- Born: May 4, 1933 Houston, Texas, United States
- Died: June 25, 2007 (aged 74) Houston, Texas

= J. Fred Duckett =

American sports journalist (1933–2007)

J. Fred Duckett (May 4, 1933 – June 25, 2007) was an American sports journalist and writer.

== Life and career ==
He was born in Houston, Texas, the eldest son of Harry and Dorothy (Boettcher) Duckett.

He went to Rice University in the 1950s after having attended Lamar High School to receive his B.A. in history. There he played both football and track under Coach Jess Neely as a member of the Owls' scout team. During his junior season he had an injury and he began to work with Bill Whitmore, who was the Owl's sports information director. After graduating from Rice University in 1955 he went to the University of Texas for his master's degree. After his education he went to study in the Netherlands for one year as a Fulbright scholar.

In 1962 he became the PA voice for the Houston Colt .45s, later to become the Houston Astros in 1965. He was also the public address announcer for Rice University sporting events. He announced many games over the years and he became well known for his way of announcing "Jose Cruuuuuuz." "[Duckett] is the one to come out with the way they announced my name." Jose Cruz commented. Once Duckett said: "Strangers are always telling me, 'I've heard that voice. I just don't know where." In 1992 he left the Astros.

He officiated, coached and announced for Track and Field. He worked with the U.S. Olympic Committee during three Olympic games, in 1976, 1984 and 1988. He served on the board of the U.S. Olympic festival when that was held in Houston.

For many years Duckett and his wife served as host family for foreign graduate students at Rice University. He was an active member of the Rice University "R" association and of the Holland Club of Houston.

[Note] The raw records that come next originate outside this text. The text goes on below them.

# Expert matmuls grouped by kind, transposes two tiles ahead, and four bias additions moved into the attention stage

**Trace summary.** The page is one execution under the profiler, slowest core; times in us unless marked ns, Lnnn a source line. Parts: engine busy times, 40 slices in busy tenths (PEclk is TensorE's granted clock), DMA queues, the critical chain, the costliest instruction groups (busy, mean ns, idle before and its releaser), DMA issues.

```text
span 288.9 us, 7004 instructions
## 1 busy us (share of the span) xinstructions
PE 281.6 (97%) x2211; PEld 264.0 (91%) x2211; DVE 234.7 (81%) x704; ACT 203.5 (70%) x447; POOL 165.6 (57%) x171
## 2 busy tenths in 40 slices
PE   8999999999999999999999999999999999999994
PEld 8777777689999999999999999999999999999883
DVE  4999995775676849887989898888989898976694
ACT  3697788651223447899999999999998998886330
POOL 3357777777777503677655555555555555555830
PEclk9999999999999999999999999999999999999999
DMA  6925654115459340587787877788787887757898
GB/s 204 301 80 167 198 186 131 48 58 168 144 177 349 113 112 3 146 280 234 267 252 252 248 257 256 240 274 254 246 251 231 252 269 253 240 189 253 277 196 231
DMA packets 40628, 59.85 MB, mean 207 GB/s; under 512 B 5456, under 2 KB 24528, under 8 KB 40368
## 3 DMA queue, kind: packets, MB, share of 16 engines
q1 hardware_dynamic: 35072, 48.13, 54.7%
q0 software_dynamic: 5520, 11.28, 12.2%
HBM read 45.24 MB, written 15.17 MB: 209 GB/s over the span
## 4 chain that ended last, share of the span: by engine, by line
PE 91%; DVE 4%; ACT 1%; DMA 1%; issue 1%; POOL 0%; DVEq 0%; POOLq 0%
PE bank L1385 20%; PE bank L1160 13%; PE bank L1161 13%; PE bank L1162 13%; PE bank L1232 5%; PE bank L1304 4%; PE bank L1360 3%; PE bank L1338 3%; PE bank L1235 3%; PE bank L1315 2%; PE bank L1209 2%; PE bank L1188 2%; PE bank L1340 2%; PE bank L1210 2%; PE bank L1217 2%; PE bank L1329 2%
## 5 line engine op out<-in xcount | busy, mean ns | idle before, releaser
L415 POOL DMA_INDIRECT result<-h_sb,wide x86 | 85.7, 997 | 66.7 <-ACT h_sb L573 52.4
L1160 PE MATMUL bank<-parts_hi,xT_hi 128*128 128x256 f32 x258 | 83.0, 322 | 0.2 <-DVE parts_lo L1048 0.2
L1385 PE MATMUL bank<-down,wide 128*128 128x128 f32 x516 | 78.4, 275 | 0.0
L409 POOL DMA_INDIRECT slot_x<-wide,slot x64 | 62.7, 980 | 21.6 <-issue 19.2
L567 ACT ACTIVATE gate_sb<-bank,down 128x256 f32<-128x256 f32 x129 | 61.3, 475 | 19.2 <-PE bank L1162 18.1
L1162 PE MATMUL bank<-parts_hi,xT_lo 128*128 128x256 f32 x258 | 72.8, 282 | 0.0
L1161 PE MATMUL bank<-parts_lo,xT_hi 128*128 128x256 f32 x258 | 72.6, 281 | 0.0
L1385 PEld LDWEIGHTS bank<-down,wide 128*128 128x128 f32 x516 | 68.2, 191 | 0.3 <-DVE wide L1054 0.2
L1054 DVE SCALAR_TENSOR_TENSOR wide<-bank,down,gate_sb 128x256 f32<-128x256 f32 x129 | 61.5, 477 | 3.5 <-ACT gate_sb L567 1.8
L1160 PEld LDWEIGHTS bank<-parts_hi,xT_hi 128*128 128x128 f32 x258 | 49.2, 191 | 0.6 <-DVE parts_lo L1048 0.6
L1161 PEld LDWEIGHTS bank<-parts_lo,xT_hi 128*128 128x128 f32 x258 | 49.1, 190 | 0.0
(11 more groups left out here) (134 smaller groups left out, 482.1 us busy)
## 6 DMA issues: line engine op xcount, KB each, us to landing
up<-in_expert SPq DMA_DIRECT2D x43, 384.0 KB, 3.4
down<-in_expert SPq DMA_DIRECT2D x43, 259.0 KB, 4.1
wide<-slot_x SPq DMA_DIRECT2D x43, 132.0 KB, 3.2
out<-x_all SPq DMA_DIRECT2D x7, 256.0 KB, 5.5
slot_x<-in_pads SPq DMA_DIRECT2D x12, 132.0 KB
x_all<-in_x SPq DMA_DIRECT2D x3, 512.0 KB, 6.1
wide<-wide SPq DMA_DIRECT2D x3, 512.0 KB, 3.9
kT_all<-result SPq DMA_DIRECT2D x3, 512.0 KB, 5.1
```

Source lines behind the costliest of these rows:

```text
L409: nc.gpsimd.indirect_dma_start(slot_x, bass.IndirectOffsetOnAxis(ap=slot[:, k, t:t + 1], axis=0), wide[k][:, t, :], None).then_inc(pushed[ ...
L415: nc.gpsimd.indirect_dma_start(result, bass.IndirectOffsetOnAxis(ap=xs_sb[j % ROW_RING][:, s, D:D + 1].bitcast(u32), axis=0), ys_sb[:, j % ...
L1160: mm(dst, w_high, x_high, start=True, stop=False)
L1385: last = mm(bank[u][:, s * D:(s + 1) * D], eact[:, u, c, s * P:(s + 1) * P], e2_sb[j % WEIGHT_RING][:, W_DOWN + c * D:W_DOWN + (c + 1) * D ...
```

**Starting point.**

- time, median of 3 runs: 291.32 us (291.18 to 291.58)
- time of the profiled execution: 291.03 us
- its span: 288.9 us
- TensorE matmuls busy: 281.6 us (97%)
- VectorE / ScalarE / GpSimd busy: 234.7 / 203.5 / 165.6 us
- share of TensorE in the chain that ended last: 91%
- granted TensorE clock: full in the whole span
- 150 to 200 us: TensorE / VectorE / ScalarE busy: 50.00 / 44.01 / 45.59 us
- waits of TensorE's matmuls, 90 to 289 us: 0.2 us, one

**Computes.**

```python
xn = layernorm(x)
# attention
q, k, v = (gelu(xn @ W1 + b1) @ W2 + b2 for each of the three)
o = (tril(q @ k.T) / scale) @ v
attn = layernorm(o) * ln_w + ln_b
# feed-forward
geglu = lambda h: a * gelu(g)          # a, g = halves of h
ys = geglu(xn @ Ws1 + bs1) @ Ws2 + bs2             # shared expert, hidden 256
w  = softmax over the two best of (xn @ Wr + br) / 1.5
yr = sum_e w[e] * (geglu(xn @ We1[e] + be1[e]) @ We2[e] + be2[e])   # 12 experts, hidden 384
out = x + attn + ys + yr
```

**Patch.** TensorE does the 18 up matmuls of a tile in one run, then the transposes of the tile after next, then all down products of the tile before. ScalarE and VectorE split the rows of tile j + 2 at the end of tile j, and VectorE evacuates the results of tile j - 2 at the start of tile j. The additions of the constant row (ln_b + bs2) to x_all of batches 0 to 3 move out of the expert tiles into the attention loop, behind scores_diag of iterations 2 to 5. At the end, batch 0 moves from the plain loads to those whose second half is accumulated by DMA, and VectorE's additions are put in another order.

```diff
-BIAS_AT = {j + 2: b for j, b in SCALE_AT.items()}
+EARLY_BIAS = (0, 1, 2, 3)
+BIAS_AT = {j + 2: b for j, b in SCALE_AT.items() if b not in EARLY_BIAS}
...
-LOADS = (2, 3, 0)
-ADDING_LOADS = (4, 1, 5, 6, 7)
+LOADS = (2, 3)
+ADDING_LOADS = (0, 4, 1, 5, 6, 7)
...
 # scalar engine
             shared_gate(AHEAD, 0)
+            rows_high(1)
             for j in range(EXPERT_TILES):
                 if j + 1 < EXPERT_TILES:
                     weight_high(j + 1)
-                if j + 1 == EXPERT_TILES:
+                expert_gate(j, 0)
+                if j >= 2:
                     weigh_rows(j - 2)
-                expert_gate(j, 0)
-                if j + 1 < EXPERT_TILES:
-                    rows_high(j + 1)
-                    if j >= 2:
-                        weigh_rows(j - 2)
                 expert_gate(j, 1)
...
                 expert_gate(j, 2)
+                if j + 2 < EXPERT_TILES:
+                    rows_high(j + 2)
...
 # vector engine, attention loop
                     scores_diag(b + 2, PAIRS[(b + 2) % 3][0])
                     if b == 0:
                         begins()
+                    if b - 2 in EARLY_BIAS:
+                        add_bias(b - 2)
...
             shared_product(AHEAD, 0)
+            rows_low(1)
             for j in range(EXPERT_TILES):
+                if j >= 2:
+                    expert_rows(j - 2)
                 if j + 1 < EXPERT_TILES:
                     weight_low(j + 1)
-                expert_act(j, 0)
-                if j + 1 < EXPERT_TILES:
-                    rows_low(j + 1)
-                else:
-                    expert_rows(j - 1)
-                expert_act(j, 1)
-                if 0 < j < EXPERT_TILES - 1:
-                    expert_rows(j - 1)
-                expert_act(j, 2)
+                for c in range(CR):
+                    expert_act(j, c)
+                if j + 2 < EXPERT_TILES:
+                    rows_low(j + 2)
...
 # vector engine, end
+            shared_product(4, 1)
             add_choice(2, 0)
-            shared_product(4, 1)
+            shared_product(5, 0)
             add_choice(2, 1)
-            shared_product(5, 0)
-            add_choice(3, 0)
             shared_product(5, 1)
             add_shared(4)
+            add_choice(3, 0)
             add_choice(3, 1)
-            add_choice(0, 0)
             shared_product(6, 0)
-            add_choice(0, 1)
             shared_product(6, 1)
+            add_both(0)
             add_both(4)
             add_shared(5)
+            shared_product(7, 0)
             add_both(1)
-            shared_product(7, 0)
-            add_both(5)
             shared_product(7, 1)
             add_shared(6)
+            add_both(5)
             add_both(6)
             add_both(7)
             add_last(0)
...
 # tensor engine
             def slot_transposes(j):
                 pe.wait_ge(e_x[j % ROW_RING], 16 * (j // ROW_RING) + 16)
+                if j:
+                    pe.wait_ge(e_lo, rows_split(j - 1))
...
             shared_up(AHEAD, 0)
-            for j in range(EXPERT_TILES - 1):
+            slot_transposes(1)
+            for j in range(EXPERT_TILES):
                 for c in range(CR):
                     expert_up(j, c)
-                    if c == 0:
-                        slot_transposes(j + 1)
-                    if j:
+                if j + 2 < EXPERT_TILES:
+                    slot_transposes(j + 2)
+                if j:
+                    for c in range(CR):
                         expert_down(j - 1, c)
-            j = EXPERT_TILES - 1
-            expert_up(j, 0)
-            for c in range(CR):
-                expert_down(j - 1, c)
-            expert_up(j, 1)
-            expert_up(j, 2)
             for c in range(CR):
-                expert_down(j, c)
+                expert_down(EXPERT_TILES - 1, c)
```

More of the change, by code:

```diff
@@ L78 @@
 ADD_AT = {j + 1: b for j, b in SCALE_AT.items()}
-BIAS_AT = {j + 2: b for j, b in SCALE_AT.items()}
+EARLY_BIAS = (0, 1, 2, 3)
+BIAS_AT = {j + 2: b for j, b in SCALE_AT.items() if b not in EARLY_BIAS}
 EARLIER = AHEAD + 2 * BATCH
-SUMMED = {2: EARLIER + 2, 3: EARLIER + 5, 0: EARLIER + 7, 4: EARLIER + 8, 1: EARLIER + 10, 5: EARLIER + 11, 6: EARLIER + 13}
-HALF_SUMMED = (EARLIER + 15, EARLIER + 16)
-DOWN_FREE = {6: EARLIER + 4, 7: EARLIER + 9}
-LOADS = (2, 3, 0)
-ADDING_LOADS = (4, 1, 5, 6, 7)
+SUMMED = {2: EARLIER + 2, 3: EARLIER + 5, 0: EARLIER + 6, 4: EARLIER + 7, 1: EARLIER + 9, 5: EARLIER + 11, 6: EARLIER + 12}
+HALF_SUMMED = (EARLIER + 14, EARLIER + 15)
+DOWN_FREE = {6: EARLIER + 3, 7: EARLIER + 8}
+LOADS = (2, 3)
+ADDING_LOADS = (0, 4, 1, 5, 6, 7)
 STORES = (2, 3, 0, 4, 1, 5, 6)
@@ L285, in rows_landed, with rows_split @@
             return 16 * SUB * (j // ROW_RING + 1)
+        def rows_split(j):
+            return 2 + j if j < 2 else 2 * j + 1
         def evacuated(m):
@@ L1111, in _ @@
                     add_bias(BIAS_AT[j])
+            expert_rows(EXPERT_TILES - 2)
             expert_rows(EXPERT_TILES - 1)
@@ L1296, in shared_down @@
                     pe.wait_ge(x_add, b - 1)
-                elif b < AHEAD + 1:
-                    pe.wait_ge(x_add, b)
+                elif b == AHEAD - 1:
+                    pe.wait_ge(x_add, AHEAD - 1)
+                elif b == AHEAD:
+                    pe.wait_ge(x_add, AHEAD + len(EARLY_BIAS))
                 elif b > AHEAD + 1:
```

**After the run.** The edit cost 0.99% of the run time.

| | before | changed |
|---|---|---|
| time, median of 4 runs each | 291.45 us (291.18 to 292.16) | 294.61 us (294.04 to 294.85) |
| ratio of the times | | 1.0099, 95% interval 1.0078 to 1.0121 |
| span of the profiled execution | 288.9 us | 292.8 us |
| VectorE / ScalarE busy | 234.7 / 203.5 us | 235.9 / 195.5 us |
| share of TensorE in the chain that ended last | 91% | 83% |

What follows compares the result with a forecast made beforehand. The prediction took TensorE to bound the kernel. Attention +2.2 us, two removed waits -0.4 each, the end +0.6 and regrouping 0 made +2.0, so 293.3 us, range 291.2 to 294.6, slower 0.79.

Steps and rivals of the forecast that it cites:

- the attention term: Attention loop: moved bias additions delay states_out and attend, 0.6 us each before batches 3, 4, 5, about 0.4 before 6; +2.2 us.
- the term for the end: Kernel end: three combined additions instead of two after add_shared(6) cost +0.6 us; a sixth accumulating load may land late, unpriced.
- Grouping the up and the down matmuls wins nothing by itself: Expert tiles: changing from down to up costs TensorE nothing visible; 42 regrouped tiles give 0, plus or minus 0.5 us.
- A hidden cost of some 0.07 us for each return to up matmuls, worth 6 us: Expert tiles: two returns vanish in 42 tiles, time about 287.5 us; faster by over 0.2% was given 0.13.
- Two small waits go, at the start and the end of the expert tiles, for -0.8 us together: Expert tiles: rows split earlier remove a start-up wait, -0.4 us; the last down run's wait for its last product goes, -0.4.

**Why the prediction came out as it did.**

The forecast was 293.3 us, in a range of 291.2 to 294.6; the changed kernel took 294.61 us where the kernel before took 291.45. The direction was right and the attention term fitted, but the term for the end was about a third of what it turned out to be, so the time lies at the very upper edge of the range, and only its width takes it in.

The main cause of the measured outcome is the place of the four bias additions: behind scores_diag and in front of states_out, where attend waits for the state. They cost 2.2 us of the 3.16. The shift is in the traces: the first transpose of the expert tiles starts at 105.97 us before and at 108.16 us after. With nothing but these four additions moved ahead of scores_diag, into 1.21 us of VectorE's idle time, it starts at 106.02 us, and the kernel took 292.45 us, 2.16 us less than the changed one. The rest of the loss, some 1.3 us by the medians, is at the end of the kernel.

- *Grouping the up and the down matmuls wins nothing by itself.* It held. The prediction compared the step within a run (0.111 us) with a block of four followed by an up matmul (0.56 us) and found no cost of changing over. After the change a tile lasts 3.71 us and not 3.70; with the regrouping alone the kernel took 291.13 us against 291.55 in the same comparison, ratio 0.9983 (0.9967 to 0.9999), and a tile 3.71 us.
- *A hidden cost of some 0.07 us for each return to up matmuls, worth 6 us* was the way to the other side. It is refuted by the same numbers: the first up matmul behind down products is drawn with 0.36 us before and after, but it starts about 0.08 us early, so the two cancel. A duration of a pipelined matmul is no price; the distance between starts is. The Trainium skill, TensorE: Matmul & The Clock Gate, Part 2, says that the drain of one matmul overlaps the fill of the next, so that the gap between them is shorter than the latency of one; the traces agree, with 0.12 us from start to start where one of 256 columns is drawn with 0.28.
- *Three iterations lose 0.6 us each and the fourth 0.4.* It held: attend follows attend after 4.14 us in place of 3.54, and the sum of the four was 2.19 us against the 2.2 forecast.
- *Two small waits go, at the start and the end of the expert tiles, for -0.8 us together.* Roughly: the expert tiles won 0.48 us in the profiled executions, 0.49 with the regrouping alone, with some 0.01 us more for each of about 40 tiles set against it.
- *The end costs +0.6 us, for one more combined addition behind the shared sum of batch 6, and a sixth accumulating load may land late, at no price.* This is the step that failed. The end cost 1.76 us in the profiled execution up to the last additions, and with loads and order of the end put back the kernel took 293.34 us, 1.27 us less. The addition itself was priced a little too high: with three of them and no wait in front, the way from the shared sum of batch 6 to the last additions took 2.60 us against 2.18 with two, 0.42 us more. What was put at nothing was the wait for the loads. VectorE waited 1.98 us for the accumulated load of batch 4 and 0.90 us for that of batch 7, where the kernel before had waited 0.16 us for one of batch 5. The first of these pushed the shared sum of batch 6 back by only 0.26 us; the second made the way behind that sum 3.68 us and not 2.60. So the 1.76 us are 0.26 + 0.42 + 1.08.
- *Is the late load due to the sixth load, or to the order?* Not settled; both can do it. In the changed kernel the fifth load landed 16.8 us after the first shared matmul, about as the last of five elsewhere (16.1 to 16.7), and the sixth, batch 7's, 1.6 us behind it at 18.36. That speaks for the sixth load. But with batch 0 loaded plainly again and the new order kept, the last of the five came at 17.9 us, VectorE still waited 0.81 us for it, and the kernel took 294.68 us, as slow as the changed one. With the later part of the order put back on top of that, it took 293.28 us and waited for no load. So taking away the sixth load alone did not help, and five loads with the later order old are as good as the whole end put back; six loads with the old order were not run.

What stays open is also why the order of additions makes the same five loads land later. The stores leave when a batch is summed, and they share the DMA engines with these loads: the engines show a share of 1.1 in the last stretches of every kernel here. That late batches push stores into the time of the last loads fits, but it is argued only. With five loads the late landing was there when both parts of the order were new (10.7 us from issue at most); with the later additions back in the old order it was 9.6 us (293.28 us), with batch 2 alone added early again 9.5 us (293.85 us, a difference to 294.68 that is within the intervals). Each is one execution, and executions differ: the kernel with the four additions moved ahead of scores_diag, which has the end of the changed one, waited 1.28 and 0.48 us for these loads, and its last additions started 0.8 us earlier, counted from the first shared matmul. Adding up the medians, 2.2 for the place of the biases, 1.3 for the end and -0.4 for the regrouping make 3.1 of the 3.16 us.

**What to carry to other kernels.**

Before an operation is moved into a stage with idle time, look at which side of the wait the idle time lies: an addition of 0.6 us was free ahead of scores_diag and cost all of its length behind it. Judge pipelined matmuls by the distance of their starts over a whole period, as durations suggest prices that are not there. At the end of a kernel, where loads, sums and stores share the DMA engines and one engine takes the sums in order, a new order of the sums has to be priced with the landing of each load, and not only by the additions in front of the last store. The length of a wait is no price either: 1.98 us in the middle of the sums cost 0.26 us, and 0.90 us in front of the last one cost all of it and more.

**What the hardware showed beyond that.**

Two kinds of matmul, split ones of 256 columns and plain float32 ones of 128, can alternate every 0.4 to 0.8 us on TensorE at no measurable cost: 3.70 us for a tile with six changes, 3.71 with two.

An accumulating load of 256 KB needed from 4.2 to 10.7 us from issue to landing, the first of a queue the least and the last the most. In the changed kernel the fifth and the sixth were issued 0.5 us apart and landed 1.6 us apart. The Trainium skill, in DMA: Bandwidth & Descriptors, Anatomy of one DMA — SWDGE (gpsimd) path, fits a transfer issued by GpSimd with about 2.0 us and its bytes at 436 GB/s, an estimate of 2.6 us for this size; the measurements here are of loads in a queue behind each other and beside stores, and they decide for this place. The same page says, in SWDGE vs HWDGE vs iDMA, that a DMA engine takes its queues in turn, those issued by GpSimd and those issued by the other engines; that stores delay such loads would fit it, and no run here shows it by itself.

Duckett taught at St. John's School in Houston, after graduate school, but he was unable to live off the money and therefore became an insurance salesman. When he heard there was a part-time History teaching job available at the Awty International School he immediately accepted. He taught there for 17 years until his death.

He was married to Baudine W. Duckett, who had a daughter, Petra Cochran, from a previous marriage whom Duckett adopted.

== Illness ==
Duckett started missing class due to his leukemia. In June 2007 he entered Methodist Hospital, in his native city of Houston, where he died, aged 74. During the Grand Opening of the new athletics facility at Awty, a moment of silence was held for the man who had been track coach at Awty for several years.

He was predeceased by his wife who died in January 2007.